What data would that effectively be and how would you get that? openEO client would be easy, I guess. But then the clients itself would need to detect somehow the environment. Might be possible for Jupyter, but whether it's hosted or not you can probably only set via env variables or hard code a host check.

Regardless of the privacy, the User Agent is indeed a place to put the client although in the Browser there are various other "User Agents" involved (Browser vs. HTTP client [axios] vs. openEO client).

Other thought: Someone may submit via Python client and then continue working in the Web Editor. So it's not necessarily saves a round trip and could even be misleading.

My tendency right now this should not be part of the API. Clients we could try to simply handle via User Agent, we just need to make sure they are set correctly in the clients itself.

soxofaan commented 1 year ago

My original question was whether it could be useful to annotate a process graph with some information about which software/tool/library generated the process graph. So something like

POST /jobs
{
    "title": "...",
    "process": {
        "process_graph": {...},
        "generator": "openeo-python-client v1.2.3",

But then I started wondering if that would be the most sensible location (maybe better at top level of request body?), and whether it could be more general?

It could also be useful for the end user that want's to keep track of the version of the process graph that was used in a batch job (e.g. with a date or version string or git commit hash)

... the User Agent is indeed a place to put the client although in the Browser there are various other "User Agents" involved (Browser vs. HTTP client [axios] vs. openEO client). Other thought: Someone may submit via Python client and then continue working in the Web Editor.

As mentioned earlier, I was mostly thinking about tracking the conditions of how/when the process graph was built, not necessarily how/when the actual REST requests are made.

My tendency right now this should not be part of the API.

Yes, fine for me, the current API already allows ad-hoc fields by design. I'm just fishing for some kind of weak recommendation or convention to avoid putting too much backend-specific things in the python client.

m-mohr commented 1 year ago

It's not always obvious where a PG was made.
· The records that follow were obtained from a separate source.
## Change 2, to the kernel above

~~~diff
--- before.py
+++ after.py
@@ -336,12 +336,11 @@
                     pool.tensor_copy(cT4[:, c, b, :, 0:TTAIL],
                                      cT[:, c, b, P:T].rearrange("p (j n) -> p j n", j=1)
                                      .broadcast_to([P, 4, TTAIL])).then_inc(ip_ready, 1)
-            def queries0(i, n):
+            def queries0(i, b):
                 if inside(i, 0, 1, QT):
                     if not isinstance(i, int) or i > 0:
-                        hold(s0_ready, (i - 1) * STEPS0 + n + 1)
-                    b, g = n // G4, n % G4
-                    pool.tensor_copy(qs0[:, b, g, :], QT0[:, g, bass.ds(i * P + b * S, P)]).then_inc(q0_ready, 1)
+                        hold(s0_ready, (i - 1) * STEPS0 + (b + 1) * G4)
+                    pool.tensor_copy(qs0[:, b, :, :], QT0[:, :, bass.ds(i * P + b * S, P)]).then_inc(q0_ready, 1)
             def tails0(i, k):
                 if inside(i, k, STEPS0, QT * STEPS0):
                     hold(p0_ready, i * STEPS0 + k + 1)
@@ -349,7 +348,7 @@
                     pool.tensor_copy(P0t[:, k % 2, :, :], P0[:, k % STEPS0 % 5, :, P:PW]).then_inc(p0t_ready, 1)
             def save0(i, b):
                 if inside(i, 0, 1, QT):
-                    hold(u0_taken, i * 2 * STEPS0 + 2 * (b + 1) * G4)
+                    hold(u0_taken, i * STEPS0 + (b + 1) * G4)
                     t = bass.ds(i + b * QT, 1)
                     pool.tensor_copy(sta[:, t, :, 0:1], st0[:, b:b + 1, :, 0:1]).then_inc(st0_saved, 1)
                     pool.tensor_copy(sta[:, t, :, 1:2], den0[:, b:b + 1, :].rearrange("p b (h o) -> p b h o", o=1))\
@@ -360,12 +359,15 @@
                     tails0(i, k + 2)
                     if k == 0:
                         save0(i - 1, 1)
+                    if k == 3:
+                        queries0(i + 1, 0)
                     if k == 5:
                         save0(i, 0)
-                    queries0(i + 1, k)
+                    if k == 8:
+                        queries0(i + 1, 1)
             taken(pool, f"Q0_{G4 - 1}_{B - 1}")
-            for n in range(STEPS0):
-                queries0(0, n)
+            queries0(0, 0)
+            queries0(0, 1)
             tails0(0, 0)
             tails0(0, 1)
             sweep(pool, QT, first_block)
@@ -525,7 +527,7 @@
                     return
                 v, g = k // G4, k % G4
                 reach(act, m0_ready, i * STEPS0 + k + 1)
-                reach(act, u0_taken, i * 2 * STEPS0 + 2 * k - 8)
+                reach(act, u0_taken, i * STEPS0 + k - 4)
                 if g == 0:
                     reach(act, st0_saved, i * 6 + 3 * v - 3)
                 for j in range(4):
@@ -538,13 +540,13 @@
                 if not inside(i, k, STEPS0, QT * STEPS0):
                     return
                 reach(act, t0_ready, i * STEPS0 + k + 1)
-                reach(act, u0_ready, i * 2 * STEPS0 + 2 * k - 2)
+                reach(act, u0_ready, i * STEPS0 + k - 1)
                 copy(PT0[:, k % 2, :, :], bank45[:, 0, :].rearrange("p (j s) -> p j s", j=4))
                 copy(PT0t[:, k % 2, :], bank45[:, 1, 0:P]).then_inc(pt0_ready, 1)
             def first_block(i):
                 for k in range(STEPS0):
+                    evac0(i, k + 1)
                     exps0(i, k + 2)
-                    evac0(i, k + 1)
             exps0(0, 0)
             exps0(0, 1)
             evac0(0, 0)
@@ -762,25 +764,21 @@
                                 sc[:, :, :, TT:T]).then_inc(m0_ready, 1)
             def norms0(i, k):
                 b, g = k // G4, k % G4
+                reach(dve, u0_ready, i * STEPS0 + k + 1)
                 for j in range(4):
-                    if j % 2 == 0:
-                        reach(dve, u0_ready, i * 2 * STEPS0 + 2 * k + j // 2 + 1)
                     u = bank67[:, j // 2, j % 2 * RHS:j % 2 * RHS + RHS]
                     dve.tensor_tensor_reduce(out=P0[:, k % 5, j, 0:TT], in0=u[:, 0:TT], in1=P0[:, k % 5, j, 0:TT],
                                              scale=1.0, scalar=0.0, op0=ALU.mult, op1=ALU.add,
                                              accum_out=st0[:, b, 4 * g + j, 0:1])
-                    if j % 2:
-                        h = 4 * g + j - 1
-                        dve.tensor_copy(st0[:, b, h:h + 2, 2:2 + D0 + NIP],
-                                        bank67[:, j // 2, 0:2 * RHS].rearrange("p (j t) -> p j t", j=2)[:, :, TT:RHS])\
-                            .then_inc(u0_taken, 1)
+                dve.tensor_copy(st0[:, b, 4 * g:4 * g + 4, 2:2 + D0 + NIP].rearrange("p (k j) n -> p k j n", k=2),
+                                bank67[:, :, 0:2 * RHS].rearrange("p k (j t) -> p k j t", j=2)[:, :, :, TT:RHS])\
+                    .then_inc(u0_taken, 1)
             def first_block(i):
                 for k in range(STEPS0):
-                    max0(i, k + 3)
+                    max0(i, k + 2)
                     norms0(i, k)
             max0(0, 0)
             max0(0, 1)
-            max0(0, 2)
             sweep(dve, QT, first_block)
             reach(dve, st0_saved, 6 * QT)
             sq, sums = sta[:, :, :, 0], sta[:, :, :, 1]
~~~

Especially with the Web Editor, you run into conflicts:

I'm just wondering here whether the idea is really worth the effort...

soxofaan commented 1 year ago

Of course, after a lot of processing steps, it can become unclear what the metadata is about or should be (e.g. we have the same problem with heavily processed EO data). This ticket is not about standardizing the full format or all the rules, it's just about a convention for the location (which is useful for use cases that have enough control over their workflow).

For example: you take a picture with your smartphone, download it to your computer to do some editing in, say, photoshop and then upload it to a sharing website (which also does some more processing). In the metadata (e.g. EXIF), it's indeed unclear what should be mentioned as processing software, but it is still highly valuable to have place to put the capture date or location.

jdries commented 1 year ago

from #480, I like the idea of a 'stac' property that allows us to customize output metadata, because I also have other use cases for it. We will want to properly consider how to deal with metadata at collection/item/asset level?

Note that the original question in this ticket, about automatic tracking of certain properties, is slightly different from the user wanting to track certain properties. (If users for instance sets properties, do they override the automatic ones, or do we perform some merging?)

m-mohr commented 1 year ago

There are indeed two different use cases in here:

  1. Customize result metadata (this is just for batch jobs)
    • This gets difficult quickly thinking about the different STAC entities (Collections [top-level], Items [in properties], Assets [top-level, but which?])
    • Would you really attach metadata to assets?
    • Otherwise, just merging into the corresponding location for metadata should work (conflict handling tbc)
  2. Add "metadata" from client libraries (i.e. the "generators" of the process)
    • This can be per node (e.g. the Web Editor adds the box location for each node) or per process (e.g. the client version)
    • In general the specifications allow additional properties, so adding them in the node oder the process is not violating the spec.
    • We may want to group them, e.g. in a field such as "generator" or so, or we specify a prefix that everyone can use at the top-level?